Chapter VIII of ‘Animal Farm’, 1945

by George Orwell

A few days later, when the terror caused by the executions had died down, some of the animals remembered – or thought they remembered – that the Sixth Commandment decreed: ‘No animal shall kill any other animal.’ And though no one cared to mention it in the hearing of the pigs or the dogs, it was felt that the killings which had taken place did not square with this. Clover asked Benjamin to read her the Sixth Commandment, and when Benjamin, as usual, said that he refused to meddle in such matters, she fetched Muriel. Muriel read the Commandment for her. It ran: ‘ No animal shall kill any other animal without cause.’ Somehow or other, the last tow words had slipped out of the animals’ memory. But they saw now that the commandment had not been violated; for clearly there was good reason for killing the traitors who had leagued themselves with Snowball.

   Throughout that year the animals worked even harder than they had worked in the previous year. To rebuild the windmill, with walls twice as thick as before, and to finish it by the appointed date, together with the regular work of the farm, was a tremendous labour. there were times when it seemed to the animals that they worked longer hours and fed no better than they had done in Jones’s day.

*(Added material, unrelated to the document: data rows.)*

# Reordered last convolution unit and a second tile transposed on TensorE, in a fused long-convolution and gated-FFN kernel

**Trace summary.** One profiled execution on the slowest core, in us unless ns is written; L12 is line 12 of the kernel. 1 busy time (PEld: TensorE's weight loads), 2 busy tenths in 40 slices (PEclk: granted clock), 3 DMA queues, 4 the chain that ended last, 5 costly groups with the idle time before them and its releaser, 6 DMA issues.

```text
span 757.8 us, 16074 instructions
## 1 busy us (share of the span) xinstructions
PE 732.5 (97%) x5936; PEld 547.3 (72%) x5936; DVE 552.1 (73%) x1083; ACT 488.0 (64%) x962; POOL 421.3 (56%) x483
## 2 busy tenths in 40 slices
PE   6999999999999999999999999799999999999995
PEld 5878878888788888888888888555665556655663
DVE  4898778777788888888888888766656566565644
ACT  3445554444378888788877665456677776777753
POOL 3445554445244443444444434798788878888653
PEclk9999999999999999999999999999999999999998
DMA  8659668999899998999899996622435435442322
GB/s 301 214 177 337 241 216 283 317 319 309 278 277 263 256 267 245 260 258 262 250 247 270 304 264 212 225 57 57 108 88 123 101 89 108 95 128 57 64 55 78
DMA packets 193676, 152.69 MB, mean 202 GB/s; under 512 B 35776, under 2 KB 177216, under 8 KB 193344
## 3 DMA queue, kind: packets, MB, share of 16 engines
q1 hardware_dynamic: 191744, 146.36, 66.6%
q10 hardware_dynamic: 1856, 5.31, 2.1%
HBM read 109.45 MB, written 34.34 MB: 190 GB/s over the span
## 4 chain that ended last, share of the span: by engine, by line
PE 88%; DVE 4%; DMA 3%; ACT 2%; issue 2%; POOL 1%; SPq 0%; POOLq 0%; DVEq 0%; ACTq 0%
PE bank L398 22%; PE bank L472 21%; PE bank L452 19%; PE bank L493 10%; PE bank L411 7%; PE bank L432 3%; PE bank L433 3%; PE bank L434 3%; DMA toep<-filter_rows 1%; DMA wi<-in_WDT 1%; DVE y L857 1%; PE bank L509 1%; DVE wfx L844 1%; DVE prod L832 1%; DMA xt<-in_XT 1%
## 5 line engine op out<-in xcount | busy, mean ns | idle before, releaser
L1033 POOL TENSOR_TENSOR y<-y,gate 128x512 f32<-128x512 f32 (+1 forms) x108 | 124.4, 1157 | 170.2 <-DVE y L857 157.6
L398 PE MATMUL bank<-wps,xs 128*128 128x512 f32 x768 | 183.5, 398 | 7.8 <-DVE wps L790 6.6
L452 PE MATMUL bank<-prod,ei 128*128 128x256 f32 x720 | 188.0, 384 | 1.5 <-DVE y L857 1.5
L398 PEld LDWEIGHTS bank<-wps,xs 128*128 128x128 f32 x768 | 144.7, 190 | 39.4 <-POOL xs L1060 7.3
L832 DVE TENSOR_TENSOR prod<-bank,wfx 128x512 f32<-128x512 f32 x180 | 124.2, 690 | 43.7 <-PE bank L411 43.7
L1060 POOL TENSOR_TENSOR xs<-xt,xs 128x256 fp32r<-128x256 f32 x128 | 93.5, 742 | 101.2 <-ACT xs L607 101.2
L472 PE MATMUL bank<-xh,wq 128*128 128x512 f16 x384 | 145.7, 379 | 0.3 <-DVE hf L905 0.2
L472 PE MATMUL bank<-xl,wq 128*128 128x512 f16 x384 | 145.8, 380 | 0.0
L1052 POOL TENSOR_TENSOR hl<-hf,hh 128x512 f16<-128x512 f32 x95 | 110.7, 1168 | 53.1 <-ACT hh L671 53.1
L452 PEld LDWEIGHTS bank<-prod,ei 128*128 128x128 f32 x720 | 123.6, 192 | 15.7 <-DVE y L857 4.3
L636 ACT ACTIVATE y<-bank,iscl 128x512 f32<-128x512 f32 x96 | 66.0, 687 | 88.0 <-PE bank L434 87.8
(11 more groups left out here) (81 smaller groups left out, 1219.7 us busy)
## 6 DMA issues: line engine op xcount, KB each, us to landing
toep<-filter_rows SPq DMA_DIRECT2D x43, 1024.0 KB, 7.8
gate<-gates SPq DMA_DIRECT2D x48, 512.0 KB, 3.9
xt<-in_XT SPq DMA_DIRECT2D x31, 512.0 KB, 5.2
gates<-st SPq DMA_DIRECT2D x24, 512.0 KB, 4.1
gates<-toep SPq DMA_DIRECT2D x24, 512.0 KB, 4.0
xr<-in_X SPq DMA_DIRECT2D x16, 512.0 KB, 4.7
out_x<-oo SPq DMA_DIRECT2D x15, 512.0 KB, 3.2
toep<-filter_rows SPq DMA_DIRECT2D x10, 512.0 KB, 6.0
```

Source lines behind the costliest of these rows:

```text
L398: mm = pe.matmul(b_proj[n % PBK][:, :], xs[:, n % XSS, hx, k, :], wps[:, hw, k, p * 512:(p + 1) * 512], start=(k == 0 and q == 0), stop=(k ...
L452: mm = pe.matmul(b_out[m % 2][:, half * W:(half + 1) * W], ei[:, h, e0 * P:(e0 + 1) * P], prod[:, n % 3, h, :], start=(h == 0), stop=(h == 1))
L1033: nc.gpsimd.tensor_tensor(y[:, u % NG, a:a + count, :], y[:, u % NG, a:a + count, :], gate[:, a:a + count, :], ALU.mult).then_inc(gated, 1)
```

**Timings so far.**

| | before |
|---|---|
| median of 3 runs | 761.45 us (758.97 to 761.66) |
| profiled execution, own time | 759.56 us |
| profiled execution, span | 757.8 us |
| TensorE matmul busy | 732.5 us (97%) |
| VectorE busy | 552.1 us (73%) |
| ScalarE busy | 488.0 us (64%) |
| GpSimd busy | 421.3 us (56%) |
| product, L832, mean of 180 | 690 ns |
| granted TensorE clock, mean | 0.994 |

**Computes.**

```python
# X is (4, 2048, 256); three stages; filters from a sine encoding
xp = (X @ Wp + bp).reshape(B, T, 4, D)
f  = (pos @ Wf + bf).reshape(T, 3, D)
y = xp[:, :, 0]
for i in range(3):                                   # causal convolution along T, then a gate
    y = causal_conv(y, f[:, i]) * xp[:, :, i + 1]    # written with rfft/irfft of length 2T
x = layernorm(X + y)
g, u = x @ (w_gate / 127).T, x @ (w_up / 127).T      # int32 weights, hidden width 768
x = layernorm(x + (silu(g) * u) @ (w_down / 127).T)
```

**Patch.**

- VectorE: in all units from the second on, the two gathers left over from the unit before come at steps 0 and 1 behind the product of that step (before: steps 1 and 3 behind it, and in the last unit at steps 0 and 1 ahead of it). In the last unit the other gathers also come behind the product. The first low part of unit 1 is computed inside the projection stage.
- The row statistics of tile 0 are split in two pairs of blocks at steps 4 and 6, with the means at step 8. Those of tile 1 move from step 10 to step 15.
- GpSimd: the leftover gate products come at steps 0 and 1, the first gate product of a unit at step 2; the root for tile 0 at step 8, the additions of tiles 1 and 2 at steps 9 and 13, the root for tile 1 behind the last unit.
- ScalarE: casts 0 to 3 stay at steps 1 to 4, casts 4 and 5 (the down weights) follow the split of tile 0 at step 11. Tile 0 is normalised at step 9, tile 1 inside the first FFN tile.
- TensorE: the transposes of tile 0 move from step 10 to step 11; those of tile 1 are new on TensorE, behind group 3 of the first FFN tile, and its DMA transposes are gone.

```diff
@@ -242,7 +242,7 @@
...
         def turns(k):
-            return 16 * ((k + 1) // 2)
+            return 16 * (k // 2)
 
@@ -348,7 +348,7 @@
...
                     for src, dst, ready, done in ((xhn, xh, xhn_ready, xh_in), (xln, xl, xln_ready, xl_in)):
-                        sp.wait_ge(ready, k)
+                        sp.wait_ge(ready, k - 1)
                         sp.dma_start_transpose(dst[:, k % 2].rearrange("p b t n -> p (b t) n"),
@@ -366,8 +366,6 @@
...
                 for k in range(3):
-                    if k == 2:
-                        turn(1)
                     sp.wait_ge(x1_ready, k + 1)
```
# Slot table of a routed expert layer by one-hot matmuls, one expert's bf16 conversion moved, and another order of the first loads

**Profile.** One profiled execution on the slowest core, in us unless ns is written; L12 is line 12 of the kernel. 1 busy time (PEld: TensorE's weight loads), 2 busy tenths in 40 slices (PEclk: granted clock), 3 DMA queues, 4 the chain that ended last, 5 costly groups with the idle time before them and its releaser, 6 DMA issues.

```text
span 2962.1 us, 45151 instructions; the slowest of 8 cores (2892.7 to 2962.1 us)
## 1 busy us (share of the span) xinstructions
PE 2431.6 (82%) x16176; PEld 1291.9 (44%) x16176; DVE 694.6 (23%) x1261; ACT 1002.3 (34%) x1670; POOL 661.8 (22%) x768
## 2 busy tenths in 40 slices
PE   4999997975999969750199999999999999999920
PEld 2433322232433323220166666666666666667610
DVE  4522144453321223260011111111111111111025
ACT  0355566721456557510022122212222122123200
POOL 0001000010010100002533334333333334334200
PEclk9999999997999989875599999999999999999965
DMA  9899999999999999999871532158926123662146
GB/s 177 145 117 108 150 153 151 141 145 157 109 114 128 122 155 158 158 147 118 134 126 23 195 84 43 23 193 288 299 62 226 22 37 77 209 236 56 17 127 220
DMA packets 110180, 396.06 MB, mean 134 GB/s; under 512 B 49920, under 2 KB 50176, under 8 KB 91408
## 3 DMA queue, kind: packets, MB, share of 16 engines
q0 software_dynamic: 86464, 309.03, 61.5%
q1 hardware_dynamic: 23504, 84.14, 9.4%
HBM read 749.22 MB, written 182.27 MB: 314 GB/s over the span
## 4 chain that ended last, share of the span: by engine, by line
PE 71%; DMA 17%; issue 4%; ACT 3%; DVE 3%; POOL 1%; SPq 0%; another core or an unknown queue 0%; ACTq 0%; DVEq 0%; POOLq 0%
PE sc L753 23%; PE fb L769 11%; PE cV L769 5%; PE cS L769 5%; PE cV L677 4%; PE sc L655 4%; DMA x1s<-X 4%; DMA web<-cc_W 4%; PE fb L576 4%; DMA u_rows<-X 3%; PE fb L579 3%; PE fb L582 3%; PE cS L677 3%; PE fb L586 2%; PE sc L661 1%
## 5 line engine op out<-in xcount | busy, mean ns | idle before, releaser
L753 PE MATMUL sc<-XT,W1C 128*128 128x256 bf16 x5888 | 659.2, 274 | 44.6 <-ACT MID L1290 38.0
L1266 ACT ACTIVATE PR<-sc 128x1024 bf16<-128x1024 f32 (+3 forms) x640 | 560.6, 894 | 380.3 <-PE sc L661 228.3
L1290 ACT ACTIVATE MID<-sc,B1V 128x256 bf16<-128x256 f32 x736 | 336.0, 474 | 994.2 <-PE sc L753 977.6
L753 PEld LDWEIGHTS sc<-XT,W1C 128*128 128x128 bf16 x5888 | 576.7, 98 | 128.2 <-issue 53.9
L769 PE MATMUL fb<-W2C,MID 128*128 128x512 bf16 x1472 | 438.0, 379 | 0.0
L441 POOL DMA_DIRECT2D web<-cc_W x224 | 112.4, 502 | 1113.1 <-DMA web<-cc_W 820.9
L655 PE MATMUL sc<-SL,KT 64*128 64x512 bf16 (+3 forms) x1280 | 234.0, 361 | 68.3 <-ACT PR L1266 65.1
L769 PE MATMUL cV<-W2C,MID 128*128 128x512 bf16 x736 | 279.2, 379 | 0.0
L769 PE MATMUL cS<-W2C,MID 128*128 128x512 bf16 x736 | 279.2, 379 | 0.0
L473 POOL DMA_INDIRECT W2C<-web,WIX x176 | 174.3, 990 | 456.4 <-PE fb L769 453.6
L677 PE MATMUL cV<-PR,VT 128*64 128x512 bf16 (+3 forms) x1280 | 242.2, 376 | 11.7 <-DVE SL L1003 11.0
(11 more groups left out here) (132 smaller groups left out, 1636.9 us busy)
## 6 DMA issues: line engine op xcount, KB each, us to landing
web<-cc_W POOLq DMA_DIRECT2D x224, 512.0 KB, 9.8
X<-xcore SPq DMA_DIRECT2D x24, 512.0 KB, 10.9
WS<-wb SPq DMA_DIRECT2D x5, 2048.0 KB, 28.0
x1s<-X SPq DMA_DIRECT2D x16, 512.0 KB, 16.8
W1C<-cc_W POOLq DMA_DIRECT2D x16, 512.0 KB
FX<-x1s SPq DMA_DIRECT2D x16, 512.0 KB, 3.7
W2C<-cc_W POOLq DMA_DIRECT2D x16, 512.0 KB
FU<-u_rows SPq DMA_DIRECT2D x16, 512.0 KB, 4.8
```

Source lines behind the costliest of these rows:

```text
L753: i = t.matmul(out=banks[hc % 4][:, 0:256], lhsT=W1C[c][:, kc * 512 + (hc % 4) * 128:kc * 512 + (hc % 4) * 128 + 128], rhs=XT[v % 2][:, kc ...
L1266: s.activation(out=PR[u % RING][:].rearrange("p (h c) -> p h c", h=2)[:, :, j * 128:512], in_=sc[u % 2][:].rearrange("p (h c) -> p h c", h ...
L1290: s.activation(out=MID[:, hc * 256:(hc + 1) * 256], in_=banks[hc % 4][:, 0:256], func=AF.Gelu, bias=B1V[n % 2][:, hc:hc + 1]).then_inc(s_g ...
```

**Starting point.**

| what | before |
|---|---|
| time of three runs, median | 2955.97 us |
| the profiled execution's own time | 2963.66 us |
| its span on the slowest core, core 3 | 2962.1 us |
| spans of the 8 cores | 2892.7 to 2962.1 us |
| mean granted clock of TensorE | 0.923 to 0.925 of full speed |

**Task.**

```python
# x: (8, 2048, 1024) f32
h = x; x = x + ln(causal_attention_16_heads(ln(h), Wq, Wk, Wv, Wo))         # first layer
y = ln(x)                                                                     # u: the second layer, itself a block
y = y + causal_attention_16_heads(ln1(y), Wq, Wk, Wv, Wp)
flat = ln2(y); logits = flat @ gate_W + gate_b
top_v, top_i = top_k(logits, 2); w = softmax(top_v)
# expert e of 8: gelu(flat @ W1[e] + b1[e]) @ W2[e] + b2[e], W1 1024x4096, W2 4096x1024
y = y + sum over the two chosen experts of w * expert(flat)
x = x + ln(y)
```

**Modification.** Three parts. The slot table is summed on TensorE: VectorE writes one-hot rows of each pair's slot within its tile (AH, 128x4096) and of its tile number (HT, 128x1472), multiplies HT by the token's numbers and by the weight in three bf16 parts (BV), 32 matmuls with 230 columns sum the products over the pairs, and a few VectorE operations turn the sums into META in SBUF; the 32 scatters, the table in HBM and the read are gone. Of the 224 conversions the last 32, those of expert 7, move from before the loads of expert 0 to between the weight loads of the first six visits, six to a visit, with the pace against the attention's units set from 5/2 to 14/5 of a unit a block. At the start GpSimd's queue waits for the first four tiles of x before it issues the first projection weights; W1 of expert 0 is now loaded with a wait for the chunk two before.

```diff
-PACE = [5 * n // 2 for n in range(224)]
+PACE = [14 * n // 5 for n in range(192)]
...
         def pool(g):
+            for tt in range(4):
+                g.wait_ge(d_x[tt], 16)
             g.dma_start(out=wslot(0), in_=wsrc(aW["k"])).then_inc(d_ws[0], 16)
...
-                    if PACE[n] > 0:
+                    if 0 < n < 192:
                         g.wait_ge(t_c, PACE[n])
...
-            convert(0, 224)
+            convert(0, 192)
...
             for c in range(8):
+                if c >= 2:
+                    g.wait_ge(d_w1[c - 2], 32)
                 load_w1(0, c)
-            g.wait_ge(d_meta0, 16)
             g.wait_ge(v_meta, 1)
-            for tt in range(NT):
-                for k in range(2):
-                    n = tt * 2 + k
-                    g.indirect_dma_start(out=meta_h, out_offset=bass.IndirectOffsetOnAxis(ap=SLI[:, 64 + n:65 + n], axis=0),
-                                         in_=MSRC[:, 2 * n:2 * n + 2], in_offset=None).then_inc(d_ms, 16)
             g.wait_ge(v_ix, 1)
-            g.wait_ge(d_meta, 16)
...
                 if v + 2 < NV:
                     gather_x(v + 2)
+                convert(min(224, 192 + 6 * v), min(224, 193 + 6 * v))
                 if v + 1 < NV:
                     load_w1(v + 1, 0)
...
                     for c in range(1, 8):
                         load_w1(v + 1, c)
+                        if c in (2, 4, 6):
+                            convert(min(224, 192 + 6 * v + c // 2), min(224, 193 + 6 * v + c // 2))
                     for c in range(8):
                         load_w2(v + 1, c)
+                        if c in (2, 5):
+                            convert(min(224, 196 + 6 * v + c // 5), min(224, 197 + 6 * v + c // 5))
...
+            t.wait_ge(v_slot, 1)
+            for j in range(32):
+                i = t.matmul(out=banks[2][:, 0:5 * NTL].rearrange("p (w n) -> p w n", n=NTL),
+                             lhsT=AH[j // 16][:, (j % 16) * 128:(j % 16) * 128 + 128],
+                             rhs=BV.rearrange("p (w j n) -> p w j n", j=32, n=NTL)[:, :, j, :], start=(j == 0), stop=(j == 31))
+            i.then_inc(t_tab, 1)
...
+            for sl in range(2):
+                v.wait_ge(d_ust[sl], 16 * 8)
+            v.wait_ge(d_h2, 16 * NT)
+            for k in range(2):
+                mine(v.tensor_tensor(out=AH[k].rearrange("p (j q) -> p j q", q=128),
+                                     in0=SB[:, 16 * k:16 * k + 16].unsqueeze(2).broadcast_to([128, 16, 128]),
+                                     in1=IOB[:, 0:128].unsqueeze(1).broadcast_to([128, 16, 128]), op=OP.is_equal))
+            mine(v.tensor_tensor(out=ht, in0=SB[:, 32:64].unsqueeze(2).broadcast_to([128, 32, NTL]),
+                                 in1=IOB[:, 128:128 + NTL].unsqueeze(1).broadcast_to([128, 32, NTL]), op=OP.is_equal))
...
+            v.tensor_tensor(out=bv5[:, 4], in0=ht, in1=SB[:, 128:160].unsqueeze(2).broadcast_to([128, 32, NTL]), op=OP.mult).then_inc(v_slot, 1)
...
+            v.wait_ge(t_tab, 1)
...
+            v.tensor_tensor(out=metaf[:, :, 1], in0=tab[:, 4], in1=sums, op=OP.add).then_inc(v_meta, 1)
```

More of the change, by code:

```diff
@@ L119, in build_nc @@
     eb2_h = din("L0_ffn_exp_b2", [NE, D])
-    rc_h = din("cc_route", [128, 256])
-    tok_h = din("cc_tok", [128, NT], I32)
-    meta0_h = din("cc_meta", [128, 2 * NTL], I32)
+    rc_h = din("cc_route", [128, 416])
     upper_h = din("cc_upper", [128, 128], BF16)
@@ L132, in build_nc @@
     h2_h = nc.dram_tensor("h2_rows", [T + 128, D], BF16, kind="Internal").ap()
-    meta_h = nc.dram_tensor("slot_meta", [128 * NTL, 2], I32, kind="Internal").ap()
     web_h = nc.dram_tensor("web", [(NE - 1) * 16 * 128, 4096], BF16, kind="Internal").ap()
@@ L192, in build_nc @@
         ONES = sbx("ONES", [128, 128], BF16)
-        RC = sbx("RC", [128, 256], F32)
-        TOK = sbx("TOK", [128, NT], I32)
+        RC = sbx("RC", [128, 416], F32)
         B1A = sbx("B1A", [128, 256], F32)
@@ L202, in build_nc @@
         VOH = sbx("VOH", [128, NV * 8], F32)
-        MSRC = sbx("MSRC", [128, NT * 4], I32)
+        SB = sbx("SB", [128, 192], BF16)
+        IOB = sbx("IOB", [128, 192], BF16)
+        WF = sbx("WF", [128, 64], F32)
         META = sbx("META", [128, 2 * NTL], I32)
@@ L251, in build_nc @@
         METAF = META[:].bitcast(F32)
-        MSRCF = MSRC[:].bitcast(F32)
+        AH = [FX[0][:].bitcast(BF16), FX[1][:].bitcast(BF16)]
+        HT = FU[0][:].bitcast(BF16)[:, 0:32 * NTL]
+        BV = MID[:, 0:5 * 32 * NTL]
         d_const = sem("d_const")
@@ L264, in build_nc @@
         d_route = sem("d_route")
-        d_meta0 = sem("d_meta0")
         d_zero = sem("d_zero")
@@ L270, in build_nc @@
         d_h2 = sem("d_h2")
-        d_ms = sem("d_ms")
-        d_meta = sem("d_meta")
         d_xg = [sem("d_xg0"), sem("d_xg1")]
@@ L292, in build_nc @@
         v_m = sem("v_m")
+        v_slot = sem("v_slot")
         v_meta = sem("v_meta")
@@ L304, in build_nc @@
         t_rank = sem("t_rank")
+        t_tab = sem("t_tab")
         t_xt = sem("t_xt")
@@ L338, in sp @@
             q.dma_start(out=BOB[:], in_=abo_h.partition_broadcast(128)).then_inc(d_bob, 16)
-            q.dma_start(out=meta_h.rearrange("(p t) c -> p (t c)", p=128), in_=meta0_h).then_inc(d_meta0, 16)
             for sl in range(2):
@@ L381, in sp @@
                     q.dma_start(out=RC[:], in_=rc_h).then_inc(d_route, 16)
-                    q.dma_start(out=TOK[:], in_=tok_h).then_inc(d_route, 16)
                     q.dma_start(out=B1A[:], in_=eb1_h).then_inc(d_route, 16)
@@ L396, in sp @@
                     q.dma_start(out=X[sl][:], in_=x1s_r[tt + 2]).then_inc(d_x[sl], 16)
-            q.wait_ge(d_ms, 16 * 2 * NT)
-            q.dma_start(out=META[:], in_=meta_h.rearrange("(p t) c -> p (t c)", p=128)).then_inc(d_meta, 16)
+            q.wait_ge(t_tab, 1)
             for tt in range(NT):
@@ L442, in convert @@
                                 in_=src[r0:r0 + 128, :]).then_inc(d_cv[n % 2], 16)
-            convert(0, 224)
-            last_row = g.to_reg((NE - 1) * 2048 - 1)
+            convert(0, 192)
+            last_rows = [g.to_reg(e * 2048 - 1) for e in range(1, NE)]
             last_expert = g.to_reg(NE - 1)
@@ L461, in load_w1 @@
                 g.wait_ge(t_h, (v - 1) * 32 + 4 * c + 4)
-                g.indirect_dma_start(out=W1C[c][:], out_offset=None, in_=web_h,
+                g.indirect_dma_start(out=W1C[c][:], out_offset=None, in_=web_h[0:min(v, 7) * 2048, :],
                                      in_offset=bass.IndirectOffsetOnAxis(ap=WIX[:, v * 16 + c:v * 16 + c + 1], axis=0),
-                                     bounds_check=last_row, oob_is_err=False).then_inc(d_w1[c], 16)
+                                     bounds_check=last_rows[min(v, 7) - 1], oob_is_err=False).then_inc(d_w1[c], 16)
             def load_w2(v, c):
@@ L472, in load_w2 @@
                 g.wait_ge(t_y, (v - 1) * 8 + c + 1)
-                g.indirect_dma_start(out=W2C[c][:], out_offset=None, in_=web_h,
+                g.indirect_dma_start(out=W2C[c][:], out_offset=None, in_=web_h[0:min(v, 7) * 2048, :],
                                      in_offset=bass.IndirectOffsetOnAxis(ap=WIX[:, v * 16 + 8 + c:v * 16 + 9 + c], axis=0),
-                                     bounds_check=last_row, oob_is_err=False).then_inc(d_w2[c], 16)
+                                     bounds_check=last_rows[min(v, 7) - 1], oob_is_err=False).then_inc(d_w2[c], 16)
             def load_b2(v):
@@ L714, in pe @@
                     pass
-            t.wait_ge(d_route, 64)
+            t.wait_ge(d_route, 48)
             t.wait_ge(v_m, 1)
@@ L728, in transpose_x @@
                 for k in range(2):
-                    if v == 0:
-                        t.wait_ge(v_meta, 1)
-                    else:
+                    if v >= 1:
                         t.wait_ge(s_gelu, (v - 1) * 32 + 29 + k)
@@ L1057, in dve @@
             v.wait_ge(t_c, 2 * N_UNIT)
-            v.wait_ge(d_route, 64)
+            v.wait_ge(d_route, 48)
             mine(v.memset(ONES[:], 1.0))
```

On Sunday mornings Squealer, holding down a long strip of paper with his trotter, would read out to them lines of figures proving that the production of every class of foodstuff had increased by 200 per cent, 300 per cent, or 500 per cent, as the case might be. The animals saw no reason to disbelieve him, especially as they could no longer remember very clearly what conditions had been like before the Rebellion. All the same, there were days when they felt that they would sooner have less figures and more food.